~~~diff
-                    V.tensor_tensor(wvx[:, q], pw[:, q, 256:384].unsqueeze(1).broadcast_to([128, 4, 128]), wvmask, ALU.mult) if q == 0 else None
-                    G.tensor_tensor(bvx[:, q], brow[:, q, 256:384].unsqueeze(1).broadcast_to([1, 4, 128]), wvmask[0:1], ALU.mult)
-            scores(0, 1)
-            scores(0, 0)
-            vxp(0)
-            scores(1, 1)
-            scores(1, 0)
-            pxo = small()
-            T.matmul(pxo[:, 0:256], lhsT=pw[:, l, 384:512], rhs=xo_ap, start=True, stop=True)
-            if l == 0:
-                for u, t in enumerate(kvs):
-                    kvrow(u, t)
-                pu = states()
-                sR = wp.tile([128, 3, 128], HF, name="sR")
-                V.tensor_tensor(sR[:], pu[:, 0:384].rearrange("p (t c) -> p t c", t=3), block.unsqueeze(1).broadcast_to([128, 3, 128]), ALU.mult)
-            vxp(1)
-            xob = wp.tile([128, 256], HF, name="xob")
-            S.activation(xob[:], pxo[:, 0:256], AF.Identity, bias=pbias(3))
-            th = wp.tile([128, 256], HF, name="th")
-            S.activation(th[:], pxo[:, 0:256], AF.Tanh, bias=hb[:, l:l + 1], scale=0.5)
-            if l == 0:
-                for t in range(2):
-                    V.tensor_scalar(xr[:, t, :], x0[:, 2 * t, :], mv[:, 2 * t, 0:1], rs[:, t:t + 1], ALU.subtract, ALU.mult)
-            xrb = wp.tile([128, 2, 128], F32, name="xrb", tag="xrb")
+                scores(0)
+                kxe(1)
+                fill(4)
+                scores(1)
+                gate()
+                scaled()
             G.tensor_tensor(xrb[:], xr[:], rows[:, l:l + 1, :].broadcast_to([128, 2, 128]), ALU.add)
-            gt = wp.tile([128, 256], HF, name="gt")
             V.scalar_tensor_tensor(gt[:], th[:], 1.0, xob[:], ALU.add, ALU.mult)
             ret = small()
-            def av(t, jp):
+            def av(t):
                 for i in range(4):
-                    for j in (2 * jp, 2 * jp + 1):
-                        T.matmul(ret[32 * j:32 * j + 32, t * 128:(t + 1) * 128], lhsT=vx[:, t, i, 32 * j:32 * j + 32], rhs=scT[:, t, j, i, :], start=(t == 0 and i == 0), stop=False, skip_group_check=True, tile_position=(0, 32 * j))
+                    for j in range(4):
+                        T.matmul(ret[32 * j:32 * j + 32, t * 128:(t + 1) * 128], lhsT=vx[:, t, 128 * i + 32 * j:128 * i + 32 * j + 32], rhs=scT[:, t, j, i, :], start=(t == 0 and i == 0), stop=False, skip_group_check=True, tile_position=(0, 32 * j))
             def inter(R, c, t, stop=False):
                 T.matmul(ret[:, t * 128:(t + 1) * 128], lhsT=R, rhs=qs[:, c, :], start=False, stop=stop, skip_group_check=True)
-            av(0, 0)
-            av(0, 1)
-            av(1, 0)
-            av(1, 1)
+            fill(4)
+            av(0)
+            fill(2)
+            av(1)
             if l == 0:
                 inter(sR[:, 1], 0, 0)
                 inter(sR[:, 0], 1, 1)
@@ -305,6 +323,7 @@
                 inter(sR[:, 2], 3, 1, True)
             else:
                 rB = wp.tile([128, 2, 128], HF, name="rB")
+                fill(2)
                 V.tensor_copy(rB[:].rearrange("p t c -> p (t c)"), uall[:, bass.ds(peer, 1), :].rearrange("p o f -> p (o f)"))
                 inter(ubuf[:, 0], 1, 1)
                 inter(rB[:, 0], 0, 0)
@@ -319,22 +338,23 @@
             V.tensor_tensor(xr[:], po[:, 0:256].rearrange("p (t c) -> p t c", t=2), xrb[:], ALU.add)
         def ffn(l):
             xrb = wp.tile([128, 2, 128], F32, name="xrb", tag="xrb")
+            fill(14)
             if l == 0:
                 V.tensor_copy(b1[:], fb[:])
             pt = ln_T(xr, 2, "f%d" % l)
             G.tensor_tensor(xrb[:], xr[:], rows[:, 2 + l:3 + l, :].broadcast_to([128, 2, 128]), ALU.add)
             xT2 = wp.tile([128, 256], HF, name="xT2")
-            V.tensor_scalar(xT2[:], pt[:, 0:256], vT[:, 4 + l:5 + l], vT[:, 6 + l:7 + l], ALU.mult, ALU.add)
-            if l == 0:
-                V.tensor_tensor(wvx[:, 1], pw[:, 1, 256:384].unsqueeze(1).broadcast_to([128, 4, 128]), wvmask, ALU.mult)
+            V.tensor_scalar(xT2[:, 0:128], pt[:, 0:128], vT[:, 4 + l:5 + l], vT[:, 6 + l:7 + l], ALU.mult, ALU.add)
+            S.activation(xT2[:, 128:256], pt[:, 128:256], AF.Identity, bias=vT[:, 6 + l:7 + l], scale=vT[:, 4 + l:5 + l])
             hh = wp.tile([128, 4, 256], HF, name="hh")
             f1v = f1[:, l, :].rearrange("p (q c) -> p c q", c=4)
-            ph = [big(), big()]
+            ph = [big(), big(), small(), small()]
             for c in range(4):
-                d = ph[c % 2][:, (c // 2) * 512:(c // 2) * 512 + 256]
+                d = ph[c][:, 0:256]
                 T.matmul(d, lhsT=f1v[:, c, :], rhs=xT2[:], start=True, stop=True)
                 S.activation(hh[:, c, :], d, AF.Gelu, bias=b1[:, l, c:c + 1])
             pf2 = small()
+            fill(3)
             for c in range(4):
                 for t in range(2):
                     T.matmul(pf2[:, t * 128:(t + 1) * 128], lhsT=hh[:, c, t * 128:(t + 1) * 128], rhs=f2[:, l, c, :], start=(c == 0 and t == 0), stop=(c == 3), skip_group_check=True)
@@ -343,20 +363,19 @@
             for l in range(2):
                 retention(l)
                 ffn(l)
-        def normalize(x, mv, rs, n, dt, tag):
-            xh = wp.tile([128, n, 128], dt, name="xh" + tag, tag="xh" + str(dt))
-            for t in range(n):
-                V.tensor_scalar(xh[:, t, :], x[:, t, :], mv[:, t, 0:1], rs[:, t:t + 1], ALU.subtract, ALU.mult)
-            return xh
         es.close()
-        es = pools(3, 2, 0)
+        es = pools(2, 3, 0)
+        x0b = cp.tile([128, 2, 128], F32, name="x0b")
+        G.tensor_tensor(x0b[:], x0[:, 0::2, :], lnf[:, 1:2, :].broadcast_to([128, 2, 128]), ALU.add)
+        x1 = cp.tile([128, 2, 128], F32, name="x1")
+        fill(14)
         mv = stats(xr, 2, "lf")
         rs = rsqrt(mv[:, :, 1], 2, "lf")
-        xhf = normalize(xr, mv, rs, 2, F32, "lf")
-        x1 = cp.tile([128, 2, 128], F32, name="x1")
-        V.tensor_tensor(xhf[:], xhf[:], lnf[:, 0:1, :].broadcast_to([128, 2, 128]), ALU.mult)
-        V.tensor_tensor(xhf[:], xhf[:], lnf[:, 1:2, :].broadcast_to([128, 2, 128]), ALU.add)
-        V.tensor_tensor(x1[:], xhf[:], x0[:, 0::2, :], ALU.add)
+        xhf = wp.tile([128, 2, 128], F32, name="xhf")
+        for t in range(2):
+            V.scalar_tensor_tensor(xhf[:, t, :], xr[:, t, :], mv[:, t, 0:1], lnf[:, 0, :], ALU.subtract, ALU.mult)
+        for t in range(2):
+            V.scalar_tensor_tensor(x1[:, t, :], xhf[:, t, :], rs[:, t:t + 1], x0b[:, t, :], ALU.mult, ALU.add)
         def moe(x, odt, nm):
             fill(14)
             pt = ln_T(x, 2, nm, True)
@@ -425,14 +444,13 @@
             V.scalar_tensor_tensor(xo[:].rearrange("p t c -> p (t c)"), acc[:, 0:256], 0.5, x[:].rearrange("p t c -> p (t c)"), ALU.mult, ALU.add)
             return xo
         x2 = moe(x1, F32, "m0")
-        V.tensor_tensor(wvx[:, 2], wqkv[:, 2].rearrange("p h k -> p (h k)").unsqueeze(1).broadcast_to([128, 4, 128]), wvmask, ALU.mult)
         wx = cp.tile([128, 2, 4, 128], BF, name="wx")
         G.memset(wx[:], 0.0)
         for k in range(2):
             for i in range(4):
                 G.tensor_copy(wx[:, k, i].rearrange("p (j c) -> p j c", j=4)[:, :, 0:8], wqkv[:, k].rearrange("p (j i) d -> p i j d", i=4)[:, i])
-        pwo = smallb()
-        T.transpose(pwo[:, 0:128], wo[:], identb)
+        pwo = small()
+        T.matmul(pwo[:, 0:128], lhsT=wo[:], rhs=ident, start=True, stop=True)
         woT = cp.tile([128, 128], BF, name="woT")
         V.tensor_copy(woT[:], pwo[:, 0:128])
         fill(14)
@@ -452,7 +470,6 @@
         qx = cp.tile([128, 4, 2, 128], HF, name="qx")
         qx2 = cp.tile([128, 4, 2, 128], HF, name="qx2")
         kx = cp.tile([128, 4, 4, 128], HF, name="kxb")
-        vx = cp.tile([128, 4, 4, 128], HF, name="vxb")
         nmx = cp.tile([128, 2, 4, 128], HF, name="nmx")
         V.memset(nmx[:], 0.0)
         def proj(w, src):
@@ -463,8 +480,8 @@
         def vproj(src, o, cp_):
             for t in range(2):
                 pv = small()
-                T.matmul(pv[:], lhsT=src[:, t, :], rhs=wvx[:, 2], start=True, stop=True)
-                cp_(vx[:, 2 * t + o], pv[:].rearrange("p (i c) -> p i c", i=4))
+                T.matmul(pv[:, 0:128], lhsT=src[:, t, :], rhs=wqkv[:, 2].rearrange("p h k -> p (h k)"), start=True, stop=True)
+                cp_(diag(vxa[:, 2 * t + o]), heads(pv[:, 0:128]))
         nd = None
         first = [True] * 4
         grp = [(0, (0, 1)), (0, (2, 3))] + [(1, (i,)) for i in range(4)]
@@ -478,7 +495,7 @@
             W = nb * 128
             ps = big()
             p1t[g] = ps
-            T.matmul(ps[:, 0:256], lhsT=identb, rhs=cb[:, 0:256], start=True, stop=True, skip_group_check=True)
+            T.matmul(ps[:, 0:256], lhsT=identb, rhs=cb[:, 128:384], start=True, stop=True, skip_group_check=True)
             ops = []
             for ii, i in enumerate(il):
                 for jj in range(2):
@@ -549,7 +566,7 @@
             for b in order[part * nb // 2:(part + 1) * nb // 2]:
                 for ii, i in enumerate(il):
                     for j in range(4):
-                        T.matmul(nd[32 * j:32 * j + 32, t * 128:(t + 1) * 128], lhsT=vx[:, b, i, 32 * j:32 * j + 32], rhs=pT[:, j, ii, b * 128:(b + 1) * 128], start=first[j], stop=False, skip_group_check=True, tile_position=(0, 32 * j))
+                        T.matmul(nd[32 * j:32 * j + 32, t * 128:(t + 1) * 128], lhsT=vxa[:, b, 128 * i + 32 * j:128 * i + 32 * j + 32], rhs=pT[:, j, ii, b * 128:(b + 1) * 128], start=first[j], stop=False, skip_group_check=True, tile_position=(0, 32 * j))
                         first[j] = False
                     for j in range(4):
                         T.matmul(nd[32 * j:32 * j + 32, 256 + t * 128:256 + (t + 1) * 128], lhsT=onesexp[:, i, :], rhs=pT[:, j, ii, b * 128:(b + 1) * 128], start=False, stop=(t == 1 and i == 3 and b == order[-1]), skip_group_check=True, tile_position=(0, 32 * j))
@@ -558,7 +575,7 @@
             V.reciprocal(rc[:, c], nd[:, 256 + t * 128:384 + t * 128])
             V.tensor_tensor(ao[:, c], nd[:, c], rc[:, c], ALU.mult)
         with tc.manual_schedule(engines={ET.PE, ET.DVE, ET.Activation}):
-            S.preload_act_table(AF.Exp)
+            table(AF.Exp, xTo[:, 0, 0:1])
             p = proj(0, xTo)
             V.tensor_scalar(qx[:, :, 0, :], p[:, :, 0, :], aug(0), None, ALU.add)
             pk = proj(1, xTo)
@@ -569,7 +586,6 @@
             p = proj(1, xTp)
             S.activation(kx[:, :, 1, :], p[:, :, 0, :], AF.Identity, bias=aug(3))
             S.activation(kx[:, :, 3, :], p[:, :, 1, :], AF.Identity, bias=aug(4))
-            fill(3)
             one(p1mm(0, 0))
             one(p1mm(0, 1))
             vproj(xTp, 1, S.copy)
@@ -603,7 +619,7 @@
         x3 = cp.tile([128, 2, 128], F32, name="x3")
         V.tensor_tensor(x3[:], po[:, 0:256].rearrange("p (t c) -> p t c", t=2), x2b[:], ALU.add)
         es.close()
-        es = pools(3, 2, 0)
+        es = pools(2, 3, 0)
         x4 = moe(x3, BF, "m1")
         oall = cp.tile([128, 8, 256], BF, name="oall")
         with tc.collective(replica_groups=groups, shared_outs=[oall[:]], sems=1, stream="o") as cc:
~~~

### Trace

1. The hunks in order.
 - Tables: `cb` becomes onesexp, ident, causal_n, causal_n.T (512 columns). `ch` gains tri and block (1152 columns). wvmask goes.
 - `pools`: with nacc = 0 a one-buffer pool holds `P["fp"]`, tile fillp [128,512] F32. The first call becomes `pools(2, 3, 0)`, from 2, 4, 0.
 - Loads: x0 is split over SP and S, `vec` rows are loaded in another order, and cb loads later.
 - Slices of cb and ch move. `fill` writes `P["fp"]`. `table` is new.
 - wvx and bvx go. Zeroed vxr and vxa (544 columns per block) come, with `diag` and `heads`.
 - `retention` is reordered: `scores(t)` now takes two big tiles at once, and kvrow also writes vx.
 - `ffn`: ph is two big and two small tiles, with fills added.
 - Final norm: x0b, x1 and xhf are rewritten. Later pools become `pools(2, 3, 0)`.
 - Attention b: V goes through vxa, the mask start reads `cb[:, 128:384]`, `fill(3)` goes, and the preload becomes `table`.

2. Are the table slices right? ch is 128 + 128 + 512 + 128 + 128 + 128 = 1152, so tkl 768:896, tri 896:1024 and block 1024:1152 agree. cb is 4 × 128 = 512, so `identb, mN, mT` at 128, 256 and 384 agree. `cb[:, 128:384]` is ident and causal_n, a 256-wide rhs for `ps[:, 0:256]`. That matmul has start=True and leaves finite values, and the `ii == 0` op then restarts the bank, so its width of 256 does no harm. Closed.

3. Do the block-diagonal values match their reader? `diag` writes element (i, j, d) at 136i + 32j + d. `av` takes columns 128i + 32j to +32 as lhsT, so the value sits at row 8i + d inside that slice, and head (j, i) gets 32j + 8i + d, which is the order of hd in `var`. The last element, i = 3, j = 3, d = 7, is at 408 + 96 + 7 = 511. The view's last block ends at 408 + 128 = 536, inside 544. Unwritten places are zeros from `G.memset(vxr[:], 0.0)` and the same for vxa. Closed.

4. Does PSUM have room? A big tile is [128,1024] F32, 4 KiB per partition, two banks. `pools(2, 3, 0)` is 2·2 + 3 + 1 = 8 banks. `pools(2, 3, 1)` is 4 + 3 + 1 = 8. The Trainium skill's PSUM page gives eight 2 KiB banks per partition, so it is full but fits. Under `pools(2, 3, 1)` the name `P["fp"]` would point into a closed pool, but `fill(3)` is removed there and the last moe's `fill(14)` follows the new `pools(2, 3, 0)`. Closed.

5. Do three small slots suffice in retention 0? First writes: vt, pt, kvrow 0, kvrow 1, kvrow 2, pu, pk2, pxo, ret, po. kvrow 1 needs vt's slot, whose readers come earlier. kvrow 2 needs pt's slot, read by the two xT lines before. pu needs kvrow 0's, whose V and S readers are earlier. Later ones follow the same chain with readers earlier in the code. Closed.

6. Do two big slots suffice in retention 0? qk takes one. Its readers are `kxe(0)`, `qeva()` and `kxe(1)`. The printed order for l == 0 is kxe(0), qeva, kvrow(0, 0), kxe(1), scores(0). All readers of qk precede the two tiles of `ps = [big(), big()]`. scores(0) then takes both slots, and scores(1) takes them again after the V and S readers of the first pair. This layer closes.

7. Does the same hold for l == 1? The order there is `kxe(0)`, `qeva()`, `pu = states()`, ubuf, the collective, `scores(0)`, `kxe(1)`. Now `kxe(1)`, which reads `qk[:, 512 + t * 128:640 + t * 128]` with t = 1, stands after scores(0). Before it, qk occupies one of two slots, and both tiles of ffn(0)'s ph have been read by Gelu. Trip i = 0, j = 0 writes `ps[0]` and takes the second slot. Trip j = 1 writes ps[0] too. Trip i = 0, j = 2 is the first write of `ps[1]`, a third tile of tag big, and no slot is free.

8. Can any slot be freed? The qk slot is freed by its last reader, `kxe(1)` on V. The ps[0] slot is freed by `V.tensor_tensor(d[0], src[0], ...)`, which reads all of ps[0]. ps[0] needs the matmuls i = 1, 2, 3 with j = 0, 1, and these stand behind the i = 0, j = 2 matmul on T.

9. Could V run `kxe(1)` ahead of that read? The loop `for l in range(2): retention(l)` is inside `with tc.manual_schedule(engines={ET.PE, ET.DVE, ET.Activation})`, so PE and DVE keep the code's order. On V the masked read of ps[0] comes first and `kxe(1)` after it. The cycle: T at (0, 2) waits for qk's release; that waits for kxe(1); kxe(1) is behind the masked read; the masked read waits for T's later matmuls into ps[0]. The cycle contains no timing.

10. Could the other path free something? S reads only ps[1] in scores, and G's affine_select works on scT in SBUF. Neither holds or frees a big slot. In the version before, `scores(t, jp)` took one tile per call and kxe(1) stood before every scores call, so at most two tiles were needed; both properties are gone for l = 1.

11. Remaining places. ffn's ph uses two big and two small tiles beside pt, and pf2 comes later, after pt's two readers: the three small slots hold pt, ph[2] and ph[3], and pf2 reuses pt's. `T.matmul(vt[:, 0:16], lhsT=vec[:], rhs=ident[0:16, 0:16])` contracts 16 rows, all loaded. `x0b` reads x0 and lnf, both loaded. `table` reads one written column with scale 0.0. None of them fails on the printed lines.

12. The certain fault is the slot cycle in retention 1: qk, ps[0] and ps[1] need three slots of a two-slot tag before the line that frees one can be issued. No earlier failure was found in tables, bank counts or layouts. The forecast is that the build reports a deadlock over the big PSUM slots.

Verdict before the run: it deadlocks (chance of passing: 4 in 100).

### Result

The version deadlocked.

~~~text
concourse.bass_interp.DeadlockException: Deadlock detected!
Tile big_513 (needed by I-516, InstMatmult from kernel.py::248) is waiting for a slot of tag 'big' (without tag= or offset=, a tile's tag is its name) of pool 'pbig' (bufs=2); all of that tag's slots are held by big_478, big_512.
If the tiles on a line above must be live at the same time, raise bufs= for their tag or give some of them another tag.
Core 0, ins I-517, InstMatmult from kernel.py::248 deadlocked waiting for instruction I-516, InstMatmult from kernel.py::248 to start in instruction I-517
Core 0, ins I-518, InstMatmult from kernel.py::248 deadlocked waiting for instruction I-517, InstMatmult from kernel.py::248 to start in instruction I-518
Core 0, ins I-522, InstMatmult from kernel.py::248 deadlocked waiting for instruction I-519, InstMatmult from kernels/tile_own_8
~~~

- WORK ORDER: In the listing above, find the line containing "with fills added." and the line containing "3. Do the block-diagonal", then retype both and every line between them exactly, with nothing else.

- COMPLETED EXERCISE:
 - `ffn`: ph is two big and two small tiles, with fills added.
 - Final norm: x0b, x1 and xhf are rewritten. Later pools become `pools(2, 3, 0)`.
 - Attention b: V goes through vxa, the mask start reads `cb[:, 128:384]`, `fill(3)` goes, and the preload becomes `table`.

2. Are the table slices right? ch is 128 + 128 + 512 + 128 + 128 + 128 = 1152, so tkl 768:896, tri 896:1024 and block 1024:1152 agree. cb is 4 × 128 = 512, so `identb, mN, mT` at 128, 256 and 384 agree. `cb[:, 128:384]` is ident and causal_n, a 256-wide rhs for `ps[:, 0:256]`. That matmul has start=True and leaves finite values, and the `ii == 0` op then restarts the bank, so its width of 256 does no harm. Closed.

3. Do the block-diagonal values match their reader? `diag` writes element (i, j, d) at 136i + 32j + d. `av` takes columns 128i + 32j to +32 as lhsT, so the value sits at row 8i + d inside that slice, and head (j, i) gets 32j + 8i + d, which is the order of hd in `var`. The last element, i = 3, j = 3, d = 7, is at 408 + 96 + 7 = 511. The view's last block ends at 408 + 128 = 536, inside 544. Unwritten places are zeros from `G.memset(vxr[:], 0.0)` and the same for vxa. Closed.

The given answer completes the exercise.